Part B – Derivation of Technical Data
1. Trip Generation Rates (pp.20-22) Rates derive primarily from Perth and Regions Travel Survey (PARTS), TravelSmart surveys, NSW RTA Guide (2002) + 2013/04a updates, and SA 1987 guidelines.
- Residential: PARTS averaged dwelling types → 0.8 veh/dwelling (AM 25% in/75% out; PM 67% in/33% out). Thresholds rounded to 1.0.
- Schools: 65-70% driven, occupancy 1.4-1.5 → 0.5 trips/child each direction.
- Retail food: Adjusted to 10 PM trips/100 m² (50:50 split).
- Non-food: Average 4 PM trips/100 m² (wide variability).
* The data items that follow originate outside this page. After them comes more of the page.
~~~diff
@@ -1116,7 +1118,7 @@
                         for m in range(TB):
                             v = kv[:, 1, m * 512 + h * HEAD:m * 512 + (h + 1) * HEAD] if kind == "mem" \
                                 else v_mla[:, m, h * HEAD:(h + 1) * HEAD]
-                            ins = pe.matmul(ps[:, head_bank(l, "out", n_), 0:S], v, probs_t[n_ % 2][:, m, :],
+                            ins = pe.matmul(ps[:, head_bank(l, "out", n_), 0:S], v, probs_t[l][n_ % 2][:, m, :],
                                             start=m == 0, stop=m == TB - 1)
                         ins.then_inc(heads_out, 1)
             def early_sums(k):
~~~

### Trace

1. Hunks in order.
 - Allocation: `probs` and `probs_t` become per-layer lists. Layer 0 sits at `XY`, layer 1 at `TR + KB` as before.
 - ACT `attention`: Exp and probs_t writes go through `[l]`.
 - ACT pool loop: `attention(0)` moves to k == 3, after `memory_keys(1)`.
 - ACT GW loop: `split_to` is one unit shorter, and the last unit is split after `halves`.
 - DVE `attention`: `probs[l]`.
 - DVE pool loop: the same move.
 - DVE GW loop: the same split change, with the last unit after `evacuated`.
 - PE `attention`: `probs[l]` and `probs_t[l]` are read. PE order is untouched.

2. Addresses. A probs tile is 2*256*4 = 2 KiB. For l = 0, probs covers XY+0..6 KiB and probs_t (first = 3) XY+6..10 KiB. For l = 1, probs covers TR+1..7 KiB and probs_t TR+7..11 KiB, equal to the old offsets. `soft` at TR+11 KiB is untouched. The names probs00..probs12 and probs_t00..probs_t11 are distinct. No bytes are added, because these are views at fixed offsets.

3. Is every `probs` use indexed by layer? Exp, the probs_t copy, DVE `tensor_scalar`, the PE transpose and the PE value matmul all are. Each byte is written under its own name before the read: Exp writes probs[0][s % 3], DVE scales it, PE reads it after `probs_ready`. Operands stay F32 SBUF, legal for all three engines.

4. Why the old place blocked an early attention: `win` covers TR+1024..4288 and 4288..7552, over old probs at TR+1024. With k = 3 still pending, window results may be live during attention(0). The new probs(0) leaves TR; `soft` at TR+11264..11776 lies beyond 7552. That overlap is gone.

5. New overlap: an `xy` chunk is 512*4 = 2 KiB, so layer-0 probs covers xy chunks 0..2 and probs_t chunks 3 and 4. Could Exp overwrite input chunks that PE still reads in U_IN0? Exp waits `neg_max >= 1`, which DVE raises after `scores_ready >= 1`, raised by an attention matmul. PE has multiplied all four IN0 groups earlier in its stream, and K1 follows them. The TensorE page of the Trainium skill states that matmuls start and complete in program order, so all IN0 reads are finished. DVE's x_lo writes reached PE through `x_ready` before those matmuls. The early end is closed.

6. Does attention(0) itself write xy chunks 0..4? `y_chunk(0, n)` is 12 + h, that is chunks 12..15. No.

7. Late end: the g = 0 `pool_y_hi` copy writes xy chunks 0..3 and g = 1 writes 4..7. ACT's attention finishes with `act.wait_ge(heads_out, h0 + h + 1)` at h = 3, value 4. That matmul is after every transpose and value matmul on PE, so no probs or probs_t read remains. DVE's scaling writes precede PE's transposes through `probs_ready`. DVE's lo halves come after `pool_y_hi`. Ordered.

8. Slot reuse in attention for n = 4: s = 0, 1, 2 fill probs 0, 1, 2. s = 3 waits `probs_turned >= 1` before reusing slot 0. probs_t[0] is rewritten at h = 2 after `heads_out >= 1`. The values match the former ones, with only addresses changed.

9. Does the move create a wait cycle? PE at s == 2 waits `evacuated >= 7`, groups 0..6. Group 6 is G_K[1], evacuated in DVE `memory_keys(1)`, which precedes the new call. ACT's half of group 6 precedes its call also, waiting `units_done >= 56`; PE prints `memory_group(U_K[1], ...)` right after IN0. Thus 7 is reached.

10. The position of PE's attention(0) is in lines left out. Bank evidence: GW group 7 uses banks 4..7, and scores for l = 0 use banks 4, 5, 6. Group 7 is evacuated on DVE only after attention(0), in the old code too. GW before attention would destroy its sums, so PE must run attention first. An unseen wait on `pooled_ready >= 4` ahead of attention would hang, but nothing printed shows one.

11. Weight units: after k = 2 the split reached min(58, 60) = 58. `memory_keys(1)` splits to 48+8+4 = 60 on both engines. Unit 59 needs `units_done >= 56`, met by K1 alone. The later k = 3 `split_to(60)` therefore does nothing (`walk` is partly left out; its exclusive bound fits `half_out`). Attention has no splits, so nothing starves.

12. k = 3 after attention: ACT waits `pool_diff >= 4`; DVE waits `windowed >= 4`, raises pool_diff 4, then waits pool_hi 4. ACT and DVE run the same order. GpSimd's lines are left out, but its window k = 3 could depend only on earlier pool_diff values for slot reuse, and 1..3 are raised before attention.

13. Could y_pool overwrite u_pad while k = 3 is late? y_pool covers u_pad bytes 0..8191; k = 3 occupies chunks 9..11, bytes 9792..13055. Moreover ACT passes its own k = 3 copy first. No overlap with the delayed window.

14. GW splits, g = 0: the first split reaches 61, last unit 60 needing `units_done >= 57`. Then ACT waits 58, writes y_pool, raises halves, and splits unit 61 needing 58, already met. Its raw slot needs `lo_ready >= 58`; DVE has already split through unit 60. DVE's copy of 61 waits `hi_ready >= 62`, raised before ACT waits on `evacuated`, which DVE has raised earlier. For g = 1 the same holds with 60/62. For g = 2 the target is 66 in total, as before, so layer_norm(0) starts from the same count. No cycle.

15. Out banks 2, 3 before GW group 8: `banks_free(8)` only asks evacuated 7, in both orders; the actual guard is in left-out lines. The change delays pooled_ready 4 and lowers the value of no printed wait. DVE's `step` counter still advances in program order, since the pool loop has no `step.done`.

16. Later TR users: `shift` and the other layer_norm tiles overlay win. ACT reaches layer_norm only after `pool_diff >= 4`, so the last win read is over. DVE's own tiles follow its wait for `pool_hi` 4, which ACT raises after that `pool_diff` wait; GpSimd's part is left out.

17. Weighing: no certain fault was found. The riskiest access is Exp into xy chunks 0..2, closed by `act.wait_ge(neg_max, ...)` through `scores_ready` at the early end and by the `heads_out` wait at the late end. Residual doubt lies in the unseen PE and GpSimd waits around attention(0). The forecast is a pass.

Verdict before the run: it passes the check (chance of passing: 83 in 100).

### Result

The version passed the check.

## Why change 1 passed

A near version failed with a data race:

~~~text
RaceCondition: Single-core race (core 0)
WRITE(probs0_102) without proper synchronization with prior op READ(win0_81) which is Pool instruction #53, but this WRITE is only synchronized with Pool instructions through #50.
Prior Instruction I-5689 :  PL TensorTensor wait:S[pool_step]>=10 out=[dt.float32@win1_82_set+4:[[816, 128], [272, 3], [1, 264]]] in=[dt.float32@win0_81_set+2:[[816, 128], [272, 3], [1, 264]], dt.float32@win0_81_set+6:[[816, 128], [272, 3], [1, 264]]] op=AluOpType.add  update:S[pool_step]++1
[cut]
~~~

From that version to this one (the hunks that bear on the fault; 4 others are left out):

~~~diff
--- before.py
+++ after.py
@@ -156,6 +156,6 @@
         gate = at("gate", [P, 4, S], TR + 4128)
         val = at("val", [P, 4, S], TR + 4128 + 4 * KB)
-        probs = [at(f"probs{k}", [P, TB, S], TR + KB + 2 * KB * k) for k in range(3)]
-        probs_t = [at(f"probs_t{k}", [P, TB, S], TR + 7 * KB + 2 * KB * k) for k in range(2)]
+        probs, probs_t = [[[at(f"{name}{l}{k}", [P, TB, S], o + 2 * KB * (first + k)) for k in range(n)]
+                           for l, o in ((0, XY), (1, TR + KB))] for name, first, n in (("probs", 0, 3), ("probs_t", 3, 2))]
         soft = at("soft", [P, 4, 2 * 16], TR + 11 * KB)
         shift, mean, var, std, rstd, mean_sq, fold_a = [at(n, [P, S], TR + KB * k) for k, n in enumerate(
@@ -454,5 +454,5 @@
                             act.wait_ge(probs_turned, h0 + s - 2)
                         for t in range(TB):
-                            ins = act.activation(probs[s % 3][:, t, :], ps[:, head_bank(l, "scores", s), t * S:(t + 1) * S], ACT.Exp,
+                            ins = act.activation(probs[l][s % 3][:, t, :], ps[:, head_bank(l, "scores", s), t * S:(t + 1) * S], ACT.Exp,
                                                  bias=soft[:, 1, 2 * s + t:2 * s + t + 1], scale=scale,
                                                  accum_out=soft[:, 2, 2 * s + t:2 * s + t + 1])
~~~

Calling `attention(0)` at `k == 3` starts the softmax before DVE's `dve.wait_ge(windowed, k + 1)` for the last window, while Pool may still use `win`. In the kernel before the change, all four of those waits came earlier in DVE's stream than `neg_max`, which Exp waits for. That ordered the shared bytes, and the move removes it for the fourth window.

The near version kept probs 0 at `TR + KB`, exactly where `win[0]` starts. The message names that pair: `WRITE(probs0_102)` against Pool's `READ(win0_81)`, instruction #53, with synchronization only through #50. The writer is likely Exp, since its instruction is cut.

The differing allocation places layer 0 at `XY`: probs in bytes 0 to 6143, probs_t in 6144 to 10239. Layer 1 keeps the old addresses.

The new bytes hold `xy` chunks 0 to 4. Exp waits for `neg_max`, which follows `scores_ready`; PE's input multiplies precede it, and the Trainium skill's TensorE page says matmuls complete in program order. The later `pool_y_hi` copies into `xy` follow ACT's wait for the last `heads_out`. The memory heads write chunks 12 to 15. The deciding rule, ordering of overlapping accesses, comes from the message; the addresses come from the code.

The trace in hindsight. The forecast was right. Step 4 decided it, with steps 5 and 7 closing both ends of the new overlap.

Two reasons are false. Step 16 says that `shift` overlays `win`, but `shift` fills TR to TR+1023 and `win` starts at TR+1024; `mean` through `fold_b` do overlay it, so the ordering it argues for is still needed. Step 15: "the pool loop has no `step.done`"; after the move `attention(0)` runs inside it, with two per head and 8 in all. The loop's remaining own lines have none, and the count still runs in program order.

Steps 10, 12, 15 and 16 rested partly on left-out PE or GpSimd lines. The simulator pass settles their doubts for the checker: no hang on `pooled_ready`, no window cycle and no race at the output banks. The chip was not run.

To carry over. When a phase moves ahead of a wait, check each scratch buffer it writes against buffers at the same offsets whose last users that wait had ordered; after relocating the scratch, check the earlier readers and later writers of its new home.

Full derivations emphasise WA-specific data scarcity, hence external supplementation and caution notes. Expansion: TravelSmart programs have demonstrated 10-20% trip reduction through behaviour change – incorporate in sensitivity tests.
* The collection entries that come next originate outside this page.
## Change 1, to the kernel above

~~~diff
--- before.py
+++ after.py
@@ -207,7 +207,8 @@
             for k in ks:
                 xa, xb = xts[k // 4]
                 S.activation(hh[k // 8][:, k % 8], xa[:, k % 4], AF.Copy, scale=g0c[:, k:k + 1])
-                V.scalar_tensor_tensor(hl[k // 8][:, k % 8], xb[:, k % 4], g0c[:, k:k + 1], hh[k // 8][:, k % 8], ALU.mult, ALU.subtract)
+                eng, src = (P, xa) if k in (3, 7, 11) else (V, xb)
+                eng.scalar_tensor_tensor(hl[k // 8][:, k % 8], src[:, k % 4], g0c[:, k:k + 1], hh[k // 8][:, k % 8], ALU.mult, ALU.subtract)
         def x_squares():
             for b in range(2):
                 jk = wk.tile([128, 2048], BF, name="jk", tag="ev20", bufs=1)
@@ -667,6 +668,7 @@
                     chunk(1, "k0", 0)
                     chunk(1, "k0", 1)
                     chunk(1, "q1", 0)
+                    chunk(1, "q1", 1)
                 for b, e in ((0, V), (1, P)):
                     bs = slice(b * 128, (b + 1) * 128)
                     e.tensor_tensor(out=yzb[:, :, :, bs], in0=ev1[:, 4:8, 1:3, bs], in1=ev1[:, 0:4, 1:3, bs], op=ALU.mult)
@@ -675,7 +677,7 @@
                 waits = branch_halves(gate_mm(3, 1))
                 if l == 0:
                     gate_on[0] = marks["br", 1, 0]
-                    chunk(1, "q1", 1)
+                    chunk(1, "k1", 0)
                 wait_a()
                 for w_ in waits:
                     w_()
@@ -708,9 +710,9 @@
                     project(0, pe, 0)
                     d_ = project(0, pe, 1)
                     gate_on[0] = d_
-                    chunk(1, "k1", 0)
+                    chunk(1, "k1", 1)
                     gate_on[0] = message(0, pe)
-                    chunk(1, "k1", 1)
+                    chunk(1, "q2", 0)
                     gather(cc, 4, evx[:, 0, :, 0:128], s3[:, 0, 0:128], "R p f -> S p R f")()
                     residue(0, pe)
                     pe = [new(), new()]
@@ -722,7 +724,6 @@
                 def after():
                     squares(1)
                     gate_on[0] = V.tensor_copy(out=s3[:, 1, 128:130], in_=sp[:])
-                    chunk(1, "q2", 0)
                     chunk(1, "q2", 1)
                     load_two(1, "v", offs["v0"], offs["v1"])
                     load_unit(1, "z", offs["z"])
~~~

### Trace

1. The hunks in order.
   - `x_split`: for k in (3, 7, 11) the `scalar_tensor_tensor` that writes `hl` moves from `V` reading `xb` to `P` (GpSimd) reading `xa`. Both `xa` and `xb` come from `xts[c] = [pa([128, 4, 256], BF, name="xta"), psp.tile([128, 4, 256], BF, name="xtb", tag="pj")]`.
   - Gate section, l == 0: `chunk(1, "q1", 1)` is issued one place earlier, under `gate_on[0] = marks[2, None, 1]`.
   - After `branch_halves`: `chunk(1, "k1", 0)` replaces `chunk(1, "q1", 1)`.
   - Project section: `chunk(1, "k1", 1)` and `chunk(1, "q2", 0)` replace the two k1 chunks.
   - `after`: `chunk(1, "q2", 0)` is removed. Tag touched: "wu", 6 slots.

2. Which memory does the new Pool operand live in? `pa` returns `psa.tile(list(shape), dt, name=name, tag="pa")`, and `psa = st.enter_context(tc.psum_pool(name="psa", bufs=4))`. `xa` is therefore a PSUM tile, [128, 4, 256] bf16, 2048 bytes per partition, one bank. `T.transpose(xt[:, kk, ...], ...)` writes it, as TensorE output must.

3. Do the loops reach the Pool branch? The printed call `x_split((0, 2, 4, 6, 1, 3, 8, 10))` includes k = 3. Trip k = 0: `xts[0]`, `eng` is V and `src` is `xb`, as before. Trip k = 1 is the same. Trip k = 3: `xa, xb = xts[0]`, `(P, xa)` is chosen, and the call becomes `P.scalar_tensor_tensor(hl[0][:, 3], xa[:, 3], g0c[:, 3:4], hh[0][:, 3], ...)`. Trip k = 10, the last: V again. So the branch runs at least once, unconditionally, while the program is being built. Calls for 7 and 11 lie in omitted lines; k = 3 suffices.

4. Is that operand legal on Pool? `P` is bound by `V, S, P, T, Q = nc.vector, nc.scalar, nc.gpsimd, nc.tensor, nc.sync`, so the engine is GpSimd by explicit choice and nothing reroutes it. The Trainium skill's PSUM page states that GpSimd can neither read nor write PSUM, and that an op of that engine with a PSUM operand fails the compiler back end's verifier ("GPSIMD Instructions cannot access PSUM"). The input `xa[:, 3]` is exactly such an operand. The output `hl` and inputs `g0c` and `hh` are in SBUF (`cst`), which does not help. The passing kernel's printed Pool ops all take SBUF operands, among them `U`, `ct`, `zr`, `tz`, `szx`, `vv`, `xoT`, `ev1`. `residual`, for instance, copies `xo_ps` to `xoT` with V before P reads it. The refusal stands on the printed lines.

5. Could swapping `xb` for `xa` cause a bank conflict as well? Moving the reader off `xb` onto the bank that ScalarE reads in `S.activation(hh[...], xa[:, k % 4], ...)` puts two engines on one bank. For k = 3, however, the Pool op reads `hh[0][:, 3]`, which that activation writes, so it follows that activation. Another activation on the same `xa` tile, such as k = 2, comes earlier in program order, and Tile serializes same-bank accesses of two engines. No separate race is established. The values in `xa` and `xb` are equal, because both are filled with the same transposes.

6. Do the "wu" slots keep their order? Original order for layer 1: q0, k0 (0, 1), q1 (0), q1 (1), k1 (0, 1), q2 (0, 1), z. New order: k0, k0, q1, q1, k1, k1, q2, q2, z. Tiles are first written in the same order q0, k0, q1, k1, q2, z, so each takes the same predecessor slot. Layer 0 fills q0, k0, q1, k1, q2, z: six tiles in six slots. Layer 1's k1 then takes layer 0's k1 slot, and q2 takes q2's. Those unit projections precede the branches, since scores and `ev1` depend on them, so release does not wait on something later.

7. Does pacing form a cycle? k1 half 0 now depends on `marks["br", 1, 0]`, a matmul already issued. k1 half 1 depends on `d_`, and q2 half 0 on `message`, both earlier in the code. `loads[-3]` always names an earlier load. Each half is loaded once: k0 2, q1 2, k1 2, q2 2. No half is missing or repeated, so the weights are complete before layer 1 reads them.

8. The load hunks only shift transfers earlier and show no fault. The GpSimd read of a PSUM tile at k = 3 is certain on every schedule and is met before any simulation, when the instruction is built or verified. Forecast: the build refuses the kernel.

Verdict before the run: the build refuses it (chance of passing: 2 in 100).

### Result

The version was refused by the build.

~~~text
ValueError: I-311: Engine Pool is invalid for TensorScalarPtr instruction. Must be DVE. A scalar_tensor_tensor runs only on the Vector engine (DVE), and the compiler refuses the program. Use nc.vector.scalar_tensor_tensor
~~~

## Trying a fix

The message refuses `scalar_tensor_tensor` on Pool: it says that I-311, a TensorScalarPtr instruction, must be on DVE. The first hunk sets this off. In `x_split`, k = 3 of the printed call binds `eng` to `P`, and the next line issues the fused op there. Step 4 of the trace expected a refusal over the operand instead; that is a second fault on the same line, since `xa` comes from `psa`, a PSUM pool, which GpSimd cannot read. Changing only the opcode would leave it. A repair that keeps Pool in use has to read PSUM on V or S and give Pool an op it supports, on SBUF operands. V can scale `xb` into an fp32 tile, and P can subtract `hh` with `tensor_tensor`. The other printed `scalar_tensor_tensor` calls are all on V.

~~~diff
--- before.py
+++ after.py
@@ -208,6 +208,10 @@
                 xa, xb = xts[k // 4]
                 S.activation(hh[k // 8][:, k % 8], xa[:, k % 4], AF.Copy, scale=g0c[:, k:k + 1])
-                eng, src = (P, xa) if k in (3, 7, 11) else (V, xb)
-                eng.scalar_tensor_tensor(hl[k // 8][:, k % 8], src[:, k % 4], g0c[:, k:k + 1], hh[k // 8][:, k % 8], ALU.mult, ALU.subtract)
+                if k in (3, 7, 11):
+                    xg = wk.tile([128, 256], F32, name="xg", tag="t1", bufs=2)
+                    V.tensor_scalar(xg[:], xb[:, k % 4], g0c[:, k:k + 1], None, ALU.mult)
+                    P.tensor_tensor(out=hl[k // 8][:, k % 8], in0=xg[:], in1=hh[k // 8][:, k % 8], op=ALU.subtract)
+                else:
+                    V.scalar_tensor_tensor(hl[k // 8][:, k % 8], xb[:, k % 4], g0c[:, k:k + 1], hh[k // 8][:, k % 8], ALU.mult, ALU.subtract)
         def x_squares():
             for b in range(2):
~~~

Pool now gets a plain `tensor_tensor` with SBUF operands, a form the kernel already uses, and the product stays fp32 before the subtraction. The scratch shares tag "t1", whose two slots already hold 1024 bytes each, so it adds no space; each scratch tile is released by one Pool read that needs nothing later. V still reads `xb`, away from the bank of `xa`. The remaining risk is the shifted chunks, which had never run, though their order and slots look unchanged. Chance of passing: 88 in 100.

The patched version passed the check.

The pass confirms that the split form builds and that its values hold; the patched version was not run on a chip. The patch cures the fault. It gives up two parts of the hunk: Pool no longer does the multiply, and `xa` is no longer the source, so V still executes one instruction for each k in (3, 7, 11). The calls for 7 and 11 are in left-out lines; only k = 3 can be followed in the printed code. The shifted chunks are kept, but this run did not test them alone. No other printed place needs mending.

2. Assessment of Pedestrian/Cycle Networks (pp.22-24) 2.1 Rationale: Major roads become barriers when gaps are insufficient for safe crossing (walking speed 1.2 m/s + 3 s safety margin). Desirable max average delay 65 s (mid LOS E). 2.2 Threshold Volumes (Table below, p.23):
| Road Type | Crossing Width (m) | Crossing Time (s) | 2-way Volume for 65 s Delay (vph) |
|---|---|---|---|
| Four lane divided | 8 | 10 | 1,100 |
| Two lane divided | 5 | 7 | 2,800 |
| Four lane undivided | 14 | 15 | 700 |
| Four lane divided* | 8 | 10 | 1,600 |
*Total delay across both carriageways, 60/40 split.
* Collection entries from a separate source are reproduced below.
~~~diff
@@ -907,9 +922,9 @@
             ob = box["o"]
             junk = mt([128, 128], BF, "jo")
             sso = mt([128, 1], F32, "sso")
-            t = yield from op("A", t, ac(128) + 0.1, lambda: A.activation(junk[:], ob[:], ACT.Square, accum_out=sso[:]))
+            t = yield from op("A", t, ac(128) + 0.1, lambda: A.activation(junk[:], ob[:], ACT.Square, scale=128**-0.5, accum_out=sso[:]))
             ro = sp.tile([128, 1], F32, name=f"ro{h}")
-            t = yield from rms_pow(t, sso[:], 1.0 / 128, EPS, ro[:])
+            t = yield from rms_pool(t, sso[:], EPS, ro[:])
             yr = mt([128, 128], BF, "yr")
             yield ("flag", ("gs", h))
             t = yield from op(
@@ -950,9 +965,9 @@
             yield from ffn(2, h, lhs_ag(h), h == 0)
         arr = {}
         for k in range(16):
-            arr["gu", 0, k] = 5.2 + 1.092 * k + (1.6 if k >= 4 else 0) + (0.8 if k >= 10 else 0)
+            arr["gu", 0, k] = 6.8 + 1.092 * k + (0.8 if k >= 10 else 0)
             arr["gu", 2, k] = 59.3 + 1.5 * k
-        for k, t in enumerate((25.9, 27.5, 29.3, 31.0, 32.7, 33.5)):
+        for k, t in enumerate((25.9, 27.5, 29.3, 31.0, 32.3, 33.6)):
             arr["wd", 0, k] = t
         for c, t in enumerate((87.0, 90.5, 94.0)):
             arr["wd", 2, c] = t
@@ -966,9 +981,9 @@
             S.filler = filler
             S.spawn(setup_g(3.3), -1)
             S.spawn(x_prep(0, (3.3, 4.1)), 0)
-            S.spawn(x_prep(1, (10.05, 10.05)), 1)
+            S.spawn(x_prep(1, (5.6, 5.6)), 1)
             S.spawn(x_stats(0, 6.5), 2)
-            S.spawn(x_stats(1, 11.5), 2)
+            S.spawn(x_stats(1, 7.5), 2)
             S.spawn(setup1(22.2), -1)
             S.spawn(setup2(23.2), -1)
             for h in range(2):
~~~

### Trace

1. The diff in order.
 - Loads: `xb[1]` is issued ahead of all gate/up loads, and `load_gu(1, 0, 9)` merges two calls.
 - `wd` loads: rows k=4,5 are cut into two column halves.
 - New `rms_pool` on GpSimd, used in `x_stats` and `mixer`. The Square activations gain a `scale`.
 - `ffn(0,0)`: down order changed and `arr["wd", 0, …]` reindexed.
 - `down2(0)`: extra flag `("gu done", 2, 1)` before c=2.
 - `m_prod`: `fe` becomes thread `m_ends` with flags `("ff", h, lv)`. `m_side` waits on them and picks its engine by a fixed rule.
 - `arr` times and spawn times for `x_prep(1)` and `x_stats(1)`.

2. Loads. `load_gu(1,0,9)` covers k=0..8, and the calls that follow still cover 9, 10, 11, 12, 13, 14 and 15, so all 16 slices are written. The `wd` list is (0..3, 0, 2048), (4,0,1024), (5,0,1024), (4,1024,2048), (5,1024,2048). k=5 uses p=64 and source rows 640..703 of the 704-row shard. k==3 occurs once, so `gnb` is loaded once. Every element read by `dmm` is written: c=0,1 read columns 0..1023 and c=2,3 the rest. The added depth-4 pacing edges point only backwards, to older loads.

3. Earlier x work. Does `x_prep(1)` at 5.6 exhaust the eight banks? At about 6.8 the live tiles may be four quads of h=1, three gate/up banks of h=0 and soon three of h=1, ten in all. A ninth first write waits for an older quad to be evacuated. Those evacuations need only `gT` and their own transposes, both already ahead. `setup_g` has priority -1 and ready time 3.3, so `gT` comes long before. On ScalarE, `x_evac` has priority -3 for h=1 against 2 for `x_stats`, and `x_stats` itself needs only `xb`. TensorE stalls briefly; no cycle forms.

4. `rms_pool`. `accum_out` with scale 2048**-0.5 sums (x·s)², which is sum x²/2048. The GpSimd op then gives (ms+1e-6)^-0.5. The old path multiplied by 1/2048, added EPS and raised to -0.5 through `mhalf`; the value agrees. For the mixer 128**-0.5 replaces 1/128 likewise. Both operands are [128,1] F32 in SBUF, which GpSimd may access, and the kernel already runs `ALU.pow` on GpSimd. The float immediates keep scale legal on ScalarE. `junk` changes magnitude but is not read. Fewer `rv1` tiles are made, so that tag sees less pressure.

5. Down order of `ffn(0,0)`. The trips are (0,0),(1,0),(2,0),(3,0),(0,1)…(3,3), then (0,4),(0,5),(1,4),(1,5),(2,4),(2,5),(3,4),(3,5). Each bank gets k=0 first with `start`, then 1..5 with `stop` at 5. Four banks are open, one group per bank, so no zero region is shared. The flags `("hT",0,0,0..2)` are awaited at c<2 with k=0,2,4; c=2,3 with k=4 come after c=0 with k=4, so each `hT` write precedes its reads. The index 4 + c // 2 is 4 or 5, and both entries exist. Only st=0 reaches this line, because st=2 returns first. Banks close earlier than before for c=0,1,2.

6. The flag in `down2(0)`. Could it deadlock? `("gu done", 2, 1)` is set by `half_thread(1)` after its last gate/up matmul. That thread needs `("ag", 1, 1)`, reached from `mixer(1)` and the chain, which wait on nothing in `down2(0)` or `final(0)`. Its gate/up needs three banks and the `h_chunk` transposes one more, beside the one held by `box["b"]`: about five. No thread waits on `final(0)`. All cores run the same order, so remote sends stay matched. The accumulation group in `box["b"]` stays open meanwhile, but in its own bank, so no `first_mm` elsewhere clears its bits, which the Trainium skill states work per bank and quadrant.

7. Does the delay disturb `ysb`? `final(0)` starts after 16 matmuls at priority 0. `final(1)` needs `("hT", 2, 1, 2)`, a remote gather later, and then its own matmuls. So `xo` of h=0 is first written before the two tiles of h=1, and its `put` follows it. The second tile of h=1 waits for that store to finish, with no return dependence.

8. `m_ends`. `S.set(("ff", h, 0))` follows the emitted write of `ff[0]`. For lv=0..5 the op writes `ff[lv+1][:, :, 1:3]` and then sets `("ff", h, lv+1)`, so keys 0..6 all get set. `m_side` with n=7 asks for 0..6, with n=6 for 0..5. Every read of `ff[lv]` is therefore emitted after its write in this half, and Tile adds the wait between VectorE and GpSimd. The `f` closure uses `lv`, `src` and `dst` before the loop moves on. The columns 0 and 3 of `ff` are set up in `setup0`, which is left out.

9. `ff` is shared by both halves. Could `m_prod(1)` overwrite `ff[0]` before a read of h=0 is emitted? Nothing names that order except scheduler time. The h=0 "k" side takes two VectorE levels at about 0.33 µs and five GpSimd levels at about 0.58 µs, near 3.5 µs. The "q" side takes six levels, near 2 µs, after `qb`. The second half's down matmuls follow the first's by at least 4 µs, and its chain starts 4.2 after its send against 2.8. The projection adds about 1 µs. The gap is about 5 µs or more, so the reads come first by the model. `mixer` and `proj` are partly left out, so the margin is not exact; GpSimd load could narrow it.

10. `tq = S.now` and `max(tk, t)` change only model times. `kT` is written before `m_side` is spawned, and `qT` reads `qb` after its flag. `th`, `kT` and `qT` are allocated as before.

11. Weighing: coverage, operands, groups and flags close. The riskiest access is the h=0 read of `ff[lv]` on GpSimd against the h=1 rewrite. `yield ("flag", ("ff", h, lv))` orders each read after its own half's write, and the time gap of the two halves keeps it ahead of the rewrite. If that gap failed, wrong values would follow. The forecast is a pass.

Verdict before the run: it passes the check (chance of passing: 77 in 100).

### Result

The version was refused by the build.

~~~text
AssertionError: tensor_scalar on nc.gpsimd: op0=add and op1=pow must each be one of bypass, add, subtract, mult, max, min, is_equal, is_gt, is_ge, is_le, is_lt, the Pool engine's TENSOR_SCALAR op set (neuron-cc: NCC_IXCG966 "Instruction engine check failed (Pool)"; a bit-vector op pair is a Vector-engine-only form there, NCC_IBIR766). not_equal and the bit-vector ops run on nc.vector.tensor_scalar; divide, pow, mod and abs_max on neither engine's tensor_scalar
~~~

Chart 3: Bar visualisation of pedestrian crossing thresholds. Two-lane divided roads tolerate highest volumes (2,800 vph) due to narrower crossing; undivided four-lane roads are most restrictive (700 vph).
2.3 Spacing of Crossings: 400 m on low-activity arterials; 200 m on moderate; 100 m in town centres. Based on acceptable detour (max 400 m walk to facilities). 2.4 Supplementary: Refer MRWA Pedestrian and Cycling LOS Guidelines (2006).
Part C – Examples of Graphical Data Representation (pp.25-29)
The document provides seven high-quality examples for TIA reports:
- Figure 1: 2015 Existing PM Peak flows (veh/h) on Read Street/Gnangara Drive with five site accesses (detailed numeric labels on every link and access).
- Figure 2: Directional distribution pie charts per link/access (percentages e.g., 8%, 41%, 18% etc.).
- Figure 3: Additional generated traffic PM Peak (incremental flows overlaid).
- Figure 4: Existing intersection layout (SIDRA-style lane geometry).
- Figure 5: Bus services map (TransPerth extract).
- Figure 6: Bus stop locations diagram.
- Figure 7: Proposed intersection improvements (revised kerb line for swept-path compliance).
These visuals ensure clarity, consistency, and professionalism. Recreated examples above demonstrate application.
Reference List, Useful Links & Appendix A (pp.30-35)
Extensive bibliography (Austroads 2009 series, ITE Trip Generation 9th ed., PARTS 2006, MRWA LOS guidelines, etc.). Appendix A lists contact details for MRWA (traffic data, crashes), PTA (bus), councils, DoT (cycling). Useful links to MRWA Traffic Digest and modelling guidelines.
Expanded Insights & Best-Practice Application
Volume 5 emphasises integration: trip generation feeds distribution and parking; intersection analysis drives remedial measures; pedestrian thresholds inform network planning. In practice, for a 10,000 m² retail centre in Perth’s north-east: apply Table 1 rates (≈1,000 PM trips), 40% pass-by, gravity distribution, SIDRA modelling of four accesses, shared parking with adjacent office (30% reduction), and 200 m crossing spacing on adjacent arterial.
Common pitfalls avoided: using outdated ITE US rates without adjustment; ignoring mode shift potential; inadequate graphical presentation. Benefits: reduced congestion, fewer crashes (target Safe System), higher active transport mode share, better integration with Perth’s PT network.
Since 2016, practitioners continue referencing these core methods while layering newer tools (e.g., PTV Vissim, updated TravelSmart data). Early pre-lodgement meetings remain the single most effective risk-mitigation step.